App Service Health Check Alert
We have a number of App Services where we want to use health checks. In the first step we want to use them in alerts and later for auto-healing / load-balancing etc. I have observed a number of things that do not appear to be correct.
I have implemented a switch in a service that will start reporting bad health when a certain env variable is set in order to test. We also tested it with simply stopping the service.
Steps:
- Set up a service with a health endpoint on /health
- Enabled health check under "Monitoring > Health Check" and set the correct path
- I can see the metrics when I click on the metrics button here
- I stop the service and leave for half an hour
- No alert is fired
- I start the service again
- Now an alert is triggered
- In the second test later I set the above env variable and validate that the endpoint starts reporting bad health (503)

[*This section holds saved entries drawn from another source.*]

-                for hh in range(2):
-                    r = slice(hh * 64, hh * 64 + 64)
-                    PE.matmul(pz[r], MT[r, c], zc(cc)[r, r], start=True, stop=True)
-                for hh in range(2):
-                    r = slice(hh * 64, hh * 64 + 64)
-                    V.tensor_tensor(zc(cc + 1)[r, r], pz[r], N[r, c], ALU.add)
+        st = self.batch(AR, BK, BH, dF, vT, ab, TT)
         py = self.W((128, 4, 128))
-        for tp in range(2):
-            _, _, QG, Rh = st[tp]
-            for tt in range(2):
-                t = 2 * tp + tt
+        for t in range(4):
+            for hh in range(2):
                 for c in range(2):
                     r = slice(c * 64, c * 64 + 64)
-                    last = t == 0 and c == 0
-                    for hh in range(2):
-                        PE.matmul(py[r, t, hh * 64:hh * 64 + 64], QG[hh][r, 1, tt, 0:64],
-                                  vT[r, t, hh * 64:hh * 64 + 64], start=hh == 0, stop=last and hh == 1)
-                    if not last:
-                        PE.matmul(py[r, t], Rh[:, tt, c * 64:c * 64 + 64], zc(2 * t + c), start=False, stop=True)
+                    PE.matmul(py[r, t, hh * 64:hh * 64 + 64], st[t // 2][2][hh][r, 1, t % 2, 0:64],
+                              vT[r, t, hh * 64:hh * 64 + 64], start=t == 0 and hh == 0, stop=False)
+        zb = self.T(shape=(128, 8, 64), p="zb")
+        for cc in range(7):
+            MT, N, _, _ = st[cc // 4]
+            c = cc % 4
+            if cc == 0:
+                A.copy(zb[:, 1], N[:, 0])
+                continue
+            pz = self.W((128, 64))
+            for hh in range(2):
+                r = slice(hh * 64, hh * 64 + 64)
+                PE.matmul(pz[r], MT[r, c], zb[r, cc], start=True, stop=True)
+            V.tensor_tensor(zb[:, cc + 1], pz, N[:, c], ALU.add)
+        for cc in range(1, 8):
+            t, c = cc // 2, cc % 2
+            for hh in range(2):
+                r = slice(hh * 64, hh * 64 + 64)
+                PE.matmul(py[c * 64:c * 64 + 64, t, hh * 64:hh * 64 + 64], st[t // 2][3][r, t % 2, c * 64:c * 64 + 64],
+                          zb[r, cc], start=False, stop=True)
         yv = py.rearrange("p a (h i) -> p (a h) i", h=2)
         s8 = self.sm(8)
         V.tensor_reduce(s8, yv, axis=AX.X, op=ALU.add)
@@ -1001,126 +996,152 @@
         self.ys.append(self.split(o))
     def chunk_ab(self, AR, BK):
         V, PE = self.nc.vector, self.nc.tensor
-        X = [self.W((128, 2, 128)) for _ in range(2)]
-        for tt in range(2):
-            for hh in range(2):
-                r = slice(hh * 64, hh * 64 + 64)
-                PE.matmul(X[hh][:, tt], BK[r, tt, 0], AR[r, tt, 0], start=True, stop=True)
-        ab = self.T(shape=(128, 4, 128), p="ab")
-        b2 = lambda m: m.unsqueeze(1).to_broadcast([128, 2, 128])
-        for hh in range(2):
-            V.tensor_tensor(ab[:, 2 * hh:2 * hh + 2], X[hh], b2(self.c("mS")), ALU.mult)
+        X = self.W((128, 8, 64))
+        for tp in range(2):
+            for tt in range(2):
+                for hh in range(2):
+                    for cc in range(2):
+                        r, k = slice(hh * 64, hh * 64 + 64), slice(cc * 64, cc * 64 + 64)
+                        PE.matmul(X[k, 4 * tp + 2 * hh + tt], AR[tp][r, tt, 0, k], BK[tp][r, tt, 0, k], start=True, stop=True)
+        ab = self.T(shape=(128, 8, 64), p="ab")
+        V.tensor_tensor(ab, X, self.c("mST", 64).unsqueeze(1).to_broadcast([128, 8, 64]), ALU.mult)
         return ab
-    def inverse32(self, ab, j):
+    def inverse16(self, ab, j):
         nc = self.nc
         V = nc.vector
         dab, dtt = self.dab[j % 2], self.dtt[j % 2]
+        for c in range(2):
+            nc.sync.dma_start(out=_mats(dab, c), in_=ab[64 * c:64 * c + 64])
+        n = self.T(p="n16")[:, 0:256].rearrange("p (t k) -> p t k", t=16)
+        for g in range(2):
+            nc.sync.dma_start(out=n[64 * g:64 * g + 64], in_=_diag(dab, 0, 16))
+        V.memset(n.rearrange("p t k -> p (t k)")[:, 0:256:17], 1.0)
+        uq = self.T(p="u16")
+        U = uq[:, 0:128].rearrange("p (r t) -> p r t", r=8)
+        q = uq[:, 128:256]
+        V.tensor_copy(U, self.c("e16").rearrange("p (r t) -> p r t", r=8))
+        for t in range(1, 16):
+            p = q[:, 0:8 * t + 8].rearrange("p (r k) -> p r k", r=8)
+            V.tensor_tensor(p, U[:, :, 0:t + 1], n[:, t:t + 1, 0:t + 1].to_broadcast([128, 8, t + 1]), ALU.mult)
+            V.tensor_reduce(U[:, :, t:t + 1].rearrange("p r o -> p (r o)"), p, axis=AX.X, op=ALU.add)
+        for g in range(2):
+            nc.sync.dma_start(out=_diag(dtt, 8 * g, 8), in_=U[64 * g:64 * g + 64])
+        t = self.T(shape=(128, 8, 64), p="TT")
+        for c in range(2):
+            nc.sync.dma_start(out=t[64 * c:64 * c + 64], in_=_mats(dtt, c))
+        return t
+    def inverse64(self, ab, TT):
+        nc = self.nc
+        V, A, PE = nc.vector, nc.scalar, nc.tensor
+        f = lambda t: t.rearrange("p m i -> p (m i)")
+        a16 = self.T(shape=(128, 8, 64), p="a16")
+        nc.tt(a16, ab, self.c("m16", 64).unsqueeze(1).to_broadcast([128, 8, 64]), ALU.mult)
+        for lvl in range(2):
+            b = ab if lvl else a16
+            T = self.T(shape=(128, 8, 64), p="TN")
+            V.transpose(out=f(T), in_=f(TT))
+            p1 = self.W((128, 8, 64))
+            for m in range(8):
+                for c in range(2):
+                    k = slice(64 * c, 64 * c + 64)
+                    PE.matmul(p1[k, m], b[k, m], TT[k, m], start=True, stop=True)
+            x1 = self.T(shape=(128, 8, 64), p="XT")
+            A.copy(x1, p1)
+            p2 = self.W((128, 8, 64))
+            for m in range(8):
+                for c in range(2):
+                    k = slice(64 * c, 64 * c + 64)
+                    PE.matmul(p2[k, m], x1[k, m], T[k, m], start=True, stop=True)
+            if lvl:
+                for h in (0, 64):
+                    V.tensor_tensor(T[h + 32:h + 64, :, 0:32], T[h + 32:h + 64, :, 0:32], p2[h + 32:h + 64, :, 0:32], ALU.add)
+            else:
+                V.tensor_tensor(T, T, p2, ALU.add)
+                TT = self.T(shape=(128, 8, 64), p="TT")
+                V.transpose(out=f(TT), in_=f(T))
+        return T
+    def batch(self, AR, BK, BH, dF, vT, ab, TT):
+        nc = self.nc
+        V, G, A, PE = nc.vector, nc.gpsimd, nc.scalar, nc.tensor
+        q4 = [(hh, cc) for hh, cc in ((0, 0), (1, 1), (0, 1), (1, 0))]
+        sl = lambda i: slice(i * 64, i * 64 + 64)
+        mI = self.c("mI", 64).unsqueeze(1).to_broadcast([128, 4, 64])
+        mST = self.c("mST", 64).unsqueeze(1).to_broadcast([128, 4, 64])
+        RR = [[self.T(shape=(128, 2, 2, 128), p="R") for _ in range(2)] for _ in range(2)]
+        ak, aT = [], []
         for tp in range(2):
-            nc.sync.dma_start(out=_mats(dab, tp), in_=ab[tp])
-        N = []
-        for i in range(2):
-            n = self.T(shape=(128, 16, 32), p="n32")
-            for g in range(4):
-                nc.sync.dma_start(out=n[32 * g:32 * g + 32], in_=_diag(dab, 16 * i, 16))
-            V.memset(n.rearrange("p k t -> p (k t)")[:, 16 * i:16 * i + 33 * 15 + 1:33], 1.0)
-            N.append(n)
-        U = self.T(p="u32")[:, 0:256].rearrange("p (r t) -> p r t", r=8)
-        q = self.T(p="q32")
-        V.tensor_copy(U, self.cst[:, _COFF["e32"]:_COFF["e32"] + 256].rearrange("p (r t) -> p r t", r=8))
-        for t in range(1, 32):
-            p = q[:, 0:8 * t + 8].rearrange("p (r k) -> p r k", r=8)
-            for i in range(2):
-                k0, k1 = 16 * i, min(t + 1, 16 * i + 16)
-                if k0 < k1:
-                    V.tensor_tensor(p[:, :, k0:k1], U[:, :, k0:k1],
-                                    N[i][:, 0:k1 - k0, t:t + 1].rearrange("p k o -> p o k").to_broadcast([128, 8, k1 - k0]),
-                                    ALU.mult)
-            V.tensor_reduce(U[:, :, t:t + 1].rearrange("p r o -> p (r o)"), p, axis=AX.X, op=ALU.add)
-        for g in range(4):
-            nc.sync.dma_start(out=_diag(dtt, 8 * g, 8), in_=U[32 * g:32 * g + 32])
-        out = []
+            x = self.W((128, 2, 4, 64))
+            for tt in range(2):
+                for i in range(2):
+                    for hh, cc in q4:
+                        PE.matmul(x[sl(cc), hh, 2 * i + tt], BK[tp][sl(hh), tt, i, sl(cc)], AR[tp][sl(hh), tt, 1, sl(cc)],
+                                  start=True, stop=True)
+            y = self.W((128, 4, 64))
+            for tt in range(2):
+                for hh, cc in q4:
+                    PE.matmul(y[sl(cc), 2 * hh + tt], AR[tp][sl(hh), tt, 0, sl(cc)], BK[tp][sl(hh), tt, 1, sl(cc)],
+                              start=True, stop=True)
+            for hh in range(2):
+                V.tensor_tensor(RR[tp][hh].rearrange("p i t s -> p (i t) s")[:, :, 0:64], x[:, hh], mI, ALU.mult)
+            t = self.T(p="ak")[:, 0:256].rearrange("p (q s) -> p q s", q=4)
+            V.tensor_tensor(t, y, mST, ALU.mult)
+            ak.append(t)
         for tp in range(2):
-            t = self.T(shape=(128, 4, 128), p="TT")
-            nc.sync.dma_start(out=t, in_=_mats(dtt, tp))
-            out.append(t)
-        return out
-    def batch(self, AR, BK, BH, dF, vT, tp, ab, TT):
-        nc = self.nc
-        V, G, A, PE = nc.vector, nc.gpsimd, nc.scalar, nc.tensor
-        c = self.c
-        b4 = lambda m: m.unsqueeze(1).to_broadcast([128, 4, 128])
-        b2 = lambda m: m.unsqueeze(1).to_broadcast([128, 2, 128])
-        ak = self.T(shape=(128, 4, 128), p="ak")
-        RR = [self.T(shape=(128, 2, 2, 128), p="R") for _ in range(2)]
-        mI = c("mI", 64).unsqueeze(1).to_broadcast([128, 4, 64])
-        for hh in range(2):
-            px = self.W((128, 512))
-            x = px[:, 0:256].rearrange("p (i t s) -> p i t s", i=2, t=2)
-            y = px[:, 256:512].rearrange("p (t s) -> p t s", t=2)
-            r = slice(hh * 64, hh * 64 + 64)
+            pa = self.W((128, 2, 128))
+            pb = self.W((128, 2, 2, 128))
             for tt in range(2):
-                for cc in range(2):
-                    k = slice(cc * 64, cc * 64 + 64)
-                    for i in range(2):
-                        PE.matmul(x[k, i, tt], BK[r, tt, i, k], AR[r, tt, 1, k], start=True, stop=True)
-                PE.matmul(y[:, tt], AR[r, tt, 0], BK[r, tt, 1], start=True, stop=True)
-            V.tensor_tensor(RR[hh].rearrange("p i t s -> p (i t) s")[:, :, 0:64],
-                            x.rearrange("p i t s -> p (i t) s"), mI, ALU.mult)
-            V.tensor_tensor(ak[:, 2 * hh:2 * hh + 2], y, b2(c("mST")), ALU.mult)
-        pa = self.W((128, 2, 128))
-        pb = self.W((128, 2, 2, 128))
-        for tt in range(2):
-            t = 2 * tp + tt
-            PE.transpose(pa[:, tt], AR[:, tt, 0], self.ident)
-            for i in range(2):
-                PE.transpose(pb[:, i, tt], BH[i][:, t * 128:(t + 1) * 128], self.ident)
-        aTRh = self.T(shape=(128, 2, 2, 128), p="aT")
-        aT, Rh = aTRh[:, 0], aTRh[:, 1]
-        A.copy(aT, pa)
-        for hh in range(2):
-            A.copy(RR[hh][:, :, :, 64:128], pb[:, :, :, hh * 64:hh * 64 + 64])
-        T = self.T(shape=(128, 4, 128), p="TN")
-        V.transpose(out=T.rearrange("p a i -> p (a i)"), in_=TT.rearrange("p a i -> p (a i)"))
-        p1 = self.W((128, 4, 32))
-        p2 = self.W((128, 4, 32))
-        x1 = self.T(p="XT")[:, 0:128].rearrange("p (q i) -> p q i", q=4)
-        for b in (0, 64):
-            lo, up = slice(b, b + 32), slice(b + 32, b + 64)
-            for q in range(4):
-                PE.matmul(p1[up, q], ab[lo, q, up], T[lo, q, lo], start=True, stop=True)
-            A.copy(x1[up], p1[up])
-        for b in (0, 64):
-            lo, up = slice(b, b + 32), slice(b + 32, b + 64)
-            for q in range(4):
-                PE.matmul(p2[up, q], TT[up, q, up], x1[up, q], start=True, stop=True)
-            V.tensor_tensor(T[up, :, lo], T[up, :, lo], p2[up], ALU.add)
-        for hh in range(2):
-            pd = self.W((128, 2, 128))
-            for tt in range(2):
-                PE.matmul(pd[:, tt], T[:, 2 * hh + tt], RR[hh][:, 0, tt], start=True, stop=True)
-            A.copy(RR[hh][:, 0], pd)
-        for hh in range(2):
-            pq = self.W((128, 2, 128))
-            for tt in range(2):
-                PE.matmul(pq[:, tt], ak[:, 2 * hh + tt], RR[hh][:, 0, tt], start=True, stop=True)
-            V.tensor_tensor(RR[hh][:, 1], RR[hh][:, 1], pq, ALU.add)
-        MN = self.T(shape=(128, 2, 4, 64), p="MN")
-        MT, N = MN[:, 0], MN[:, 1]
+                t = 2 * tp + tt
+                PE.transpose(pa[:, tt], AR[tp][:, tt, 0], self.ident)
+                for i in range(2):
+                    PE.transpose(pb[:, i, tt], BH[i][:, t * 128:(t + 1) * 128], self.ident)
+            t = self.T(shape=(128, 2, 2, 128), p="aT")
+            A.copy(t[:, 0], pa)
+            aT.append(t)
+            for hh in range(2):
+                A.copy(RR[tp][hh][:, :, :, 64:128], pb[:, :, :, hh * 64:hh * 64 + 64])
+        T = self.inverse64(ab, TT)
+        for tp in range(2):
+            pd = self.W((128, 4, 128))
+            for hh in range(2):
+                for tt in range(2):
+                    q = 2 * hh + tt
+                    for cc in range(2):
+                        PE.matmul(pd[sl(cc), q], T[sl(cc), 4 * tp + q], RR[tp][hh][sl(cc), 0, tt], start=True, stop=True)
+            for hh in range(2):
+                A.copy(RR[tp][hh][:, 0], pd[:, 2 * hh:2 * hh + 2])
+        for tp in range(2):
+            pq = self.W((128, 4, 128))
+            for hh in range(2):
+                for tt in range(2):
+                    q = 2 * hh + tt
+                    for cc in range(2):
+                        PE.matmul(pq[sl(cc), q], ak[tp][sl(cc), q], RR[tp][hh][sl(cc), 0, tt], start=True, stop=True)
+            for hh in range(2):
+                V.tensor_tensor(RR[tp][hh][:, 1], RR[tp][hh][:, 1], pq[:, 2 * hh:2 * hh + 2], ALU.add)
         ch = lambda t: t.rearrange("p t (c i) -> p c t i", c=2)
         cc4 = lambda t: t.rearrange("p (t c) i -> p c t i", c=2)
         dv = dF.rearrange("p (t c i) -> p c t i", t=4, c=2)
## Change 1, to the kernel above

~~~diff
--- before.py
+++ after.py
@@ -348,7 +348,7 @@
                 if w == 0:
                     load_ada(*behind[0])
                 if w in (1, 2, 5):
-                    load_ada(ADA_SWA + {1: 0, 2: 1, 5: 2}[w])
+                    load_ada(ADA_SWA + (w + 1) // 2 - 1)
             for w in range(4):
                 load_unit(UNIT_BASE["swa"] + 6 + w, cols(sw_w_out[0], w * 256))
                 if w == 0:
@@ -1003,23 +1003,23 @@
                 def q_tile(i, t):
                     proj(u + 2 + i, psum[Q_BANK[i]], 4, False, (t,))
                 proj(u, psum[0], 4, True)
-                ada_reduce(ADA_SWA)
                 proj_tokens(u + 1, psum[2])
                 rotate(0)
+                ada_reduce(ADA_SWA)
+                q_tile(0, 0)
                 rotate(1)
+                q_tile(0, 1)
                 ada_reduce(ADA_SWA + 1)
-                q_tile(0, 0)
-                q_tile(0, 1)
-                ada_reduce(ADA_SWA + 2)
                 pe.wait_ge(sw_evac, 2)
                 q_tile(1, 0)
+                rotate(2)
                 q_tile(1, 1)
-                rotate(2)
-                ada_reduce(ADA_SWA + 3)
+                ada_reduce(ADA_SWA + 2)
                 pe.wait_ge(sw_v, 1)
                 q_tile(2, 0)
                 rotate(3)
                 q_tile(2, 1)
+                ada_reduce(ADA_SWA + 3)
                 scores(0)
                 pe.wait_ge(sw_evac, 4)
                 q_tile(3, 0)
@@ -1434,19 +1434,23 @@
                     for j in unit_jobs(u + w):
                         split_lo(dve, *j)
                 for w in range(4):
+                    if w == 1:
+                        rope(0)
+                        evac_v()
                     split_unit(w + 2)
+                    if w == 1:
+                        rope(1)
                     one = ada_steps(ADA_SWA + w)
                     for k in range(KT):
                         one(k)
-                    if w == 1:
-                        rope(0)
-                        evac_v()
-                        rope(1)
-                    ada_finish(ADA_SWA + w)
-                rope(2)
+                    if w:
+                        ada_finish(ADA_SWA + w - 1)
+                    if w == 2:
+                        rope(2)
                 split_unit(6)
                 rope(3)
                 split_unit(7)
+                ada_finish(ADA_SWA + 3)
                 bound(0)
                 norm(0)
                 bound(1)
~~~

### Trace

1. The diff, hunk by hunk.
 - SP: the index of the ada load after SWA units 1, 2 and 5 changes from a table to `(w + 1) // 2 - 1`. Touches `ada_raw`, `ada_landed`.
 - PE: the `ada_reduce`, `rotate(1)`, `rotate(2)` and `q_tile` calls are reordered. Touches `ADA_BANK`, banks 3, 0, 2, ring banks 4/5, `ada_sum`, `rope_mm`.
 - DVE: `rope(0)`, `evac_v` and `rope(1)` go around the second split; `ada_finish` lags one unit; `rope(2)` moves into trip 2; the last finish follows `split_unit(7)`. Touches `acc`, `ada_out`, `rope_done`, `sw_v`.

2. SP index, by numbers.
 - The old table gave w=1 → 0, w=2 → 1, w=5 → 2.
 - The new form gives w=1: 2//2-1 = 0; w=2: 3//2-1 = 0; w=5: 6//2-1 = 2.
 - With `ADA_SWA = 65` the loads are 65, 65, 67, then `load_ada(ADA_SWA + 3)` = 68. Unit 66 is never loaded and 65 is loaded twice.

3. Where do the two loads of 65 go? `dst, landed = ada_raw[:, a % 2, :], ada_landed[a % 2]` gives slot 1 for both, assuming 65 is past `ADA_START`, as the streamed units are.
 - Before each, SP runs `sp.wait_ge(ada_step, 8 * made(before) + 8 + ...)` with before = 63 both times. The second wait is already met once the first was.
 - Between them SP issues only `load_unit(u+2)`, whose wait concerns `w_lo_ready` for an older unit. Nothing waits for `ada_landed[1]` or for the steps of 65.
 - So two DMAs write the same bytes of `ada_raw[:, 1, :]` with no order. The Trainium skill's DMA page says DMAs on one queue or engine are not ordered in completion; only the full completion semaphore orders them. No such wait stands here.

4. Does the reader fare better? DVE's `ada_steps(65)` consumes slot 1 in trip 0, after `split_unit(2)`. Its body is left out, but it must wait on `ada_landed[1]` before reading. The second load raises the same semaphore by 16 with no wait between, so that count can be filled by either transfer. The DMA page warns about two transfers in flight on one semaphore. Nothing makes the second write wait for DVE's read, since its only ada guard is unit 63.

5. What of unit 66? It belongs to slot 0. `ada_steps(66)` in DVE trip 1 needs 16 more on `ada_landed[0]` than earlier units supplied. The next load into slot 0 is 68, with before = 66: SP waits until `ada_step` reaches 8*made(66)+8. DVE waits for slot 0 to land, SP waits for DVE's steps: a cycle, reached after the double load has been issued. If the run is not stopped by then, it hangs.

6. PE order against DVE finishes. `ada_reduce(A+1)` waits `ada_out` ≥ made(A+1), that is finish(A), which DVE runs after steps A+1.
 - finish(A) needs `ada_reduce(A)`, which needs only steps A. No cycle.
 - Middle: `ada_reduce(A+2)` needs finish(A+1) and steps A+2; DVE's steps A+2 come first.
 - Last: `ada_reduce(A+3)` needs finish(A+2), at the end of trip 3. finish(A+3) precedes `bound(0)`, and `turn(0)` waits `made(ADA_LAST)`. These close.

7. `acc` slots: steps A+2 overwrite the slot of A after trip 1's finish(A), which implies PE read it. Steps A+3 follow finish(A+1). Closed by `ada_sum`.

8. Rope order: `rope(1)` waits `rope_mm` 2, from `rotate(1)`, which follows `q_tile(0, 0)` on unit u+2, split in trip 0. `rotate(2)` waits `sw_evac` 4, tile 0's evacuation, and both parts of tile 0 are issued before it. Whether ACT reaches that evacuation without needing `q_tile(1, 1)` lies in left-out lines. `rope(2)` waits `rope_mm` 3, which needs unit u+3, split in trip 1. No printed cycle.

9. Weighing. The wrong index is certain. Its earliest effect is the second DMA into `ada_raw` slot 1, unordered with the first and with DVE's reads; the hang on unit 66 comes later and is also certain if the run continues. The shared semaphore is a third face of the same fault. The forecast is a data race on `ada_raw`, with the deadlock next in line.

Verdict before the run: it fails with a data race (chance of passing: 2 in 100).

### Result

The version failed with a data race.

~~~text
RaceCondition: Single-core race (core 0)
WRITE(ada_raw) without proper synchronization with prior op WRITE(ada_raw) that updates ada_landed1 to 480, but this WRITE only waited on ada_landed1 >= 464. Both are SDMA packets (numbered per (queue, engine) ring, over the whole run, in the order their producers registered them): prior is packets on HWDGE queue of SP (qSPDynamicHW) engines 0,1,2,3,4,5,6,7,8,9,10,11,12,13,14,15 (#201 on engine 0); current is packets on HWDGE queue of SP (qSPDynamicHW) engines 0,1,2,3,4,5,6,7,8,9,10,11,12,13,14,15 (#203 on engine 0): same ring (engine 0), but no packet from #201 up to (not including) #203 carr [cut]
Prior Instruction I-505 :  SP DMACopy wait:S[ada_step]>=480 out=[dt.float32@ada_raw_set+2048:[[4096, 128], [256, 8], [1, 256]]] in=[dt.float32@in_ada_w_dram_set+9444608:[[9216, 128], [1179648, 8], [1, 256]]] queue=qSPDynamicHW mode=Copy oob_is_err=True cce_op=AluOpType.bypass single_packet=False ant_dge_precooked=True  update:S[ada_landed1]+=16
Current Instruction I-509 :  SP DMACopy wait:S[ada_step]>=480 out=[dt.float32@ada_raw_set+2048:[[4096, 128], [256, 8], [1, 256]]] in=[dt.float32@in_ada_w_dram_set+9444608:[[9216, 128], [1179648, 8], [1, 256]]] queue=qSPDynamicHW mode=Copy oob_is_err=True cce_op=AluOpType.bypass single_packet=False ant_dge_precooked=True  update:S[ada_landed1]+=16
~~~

- After a while an alert is triggered (which is ok)
- I leave the service in bad health state
- After 10 mins the alert is deactivated automatically
- In the metrics graph mentioned above the value is again at 100 (which is incorrect)
- After a further 15 mins the alert fires again
- Now I see 2 dips about 20mins apart and a plateau at 100 between them
- This behavior continues in a cycle (alert and 10 minutes later automatic deactivation, 20 minutes later again alerted)
Expected behaviour:
I expect at point 5 that an alert is sent when the service is stopped. When the service is stopped there are no entries in the AzureMetrics Log Table.
I do not expect the alert to resolve (point 11) although the service is unhealthy. The metric should not report good health in the intervening time (point 12).
Further question:
In the AzureMetrics Log Table the Metric HealthCheck Status has the following values:
Total 100
Count 1
Maximum 100
Minimum 100
Average 100
TimeGrain PT1M
UnitName Count
This doesn't make any sense to me. The value of count is 1 but the total is 100? Is it %? Which of these values should I alert? Minimum < 100?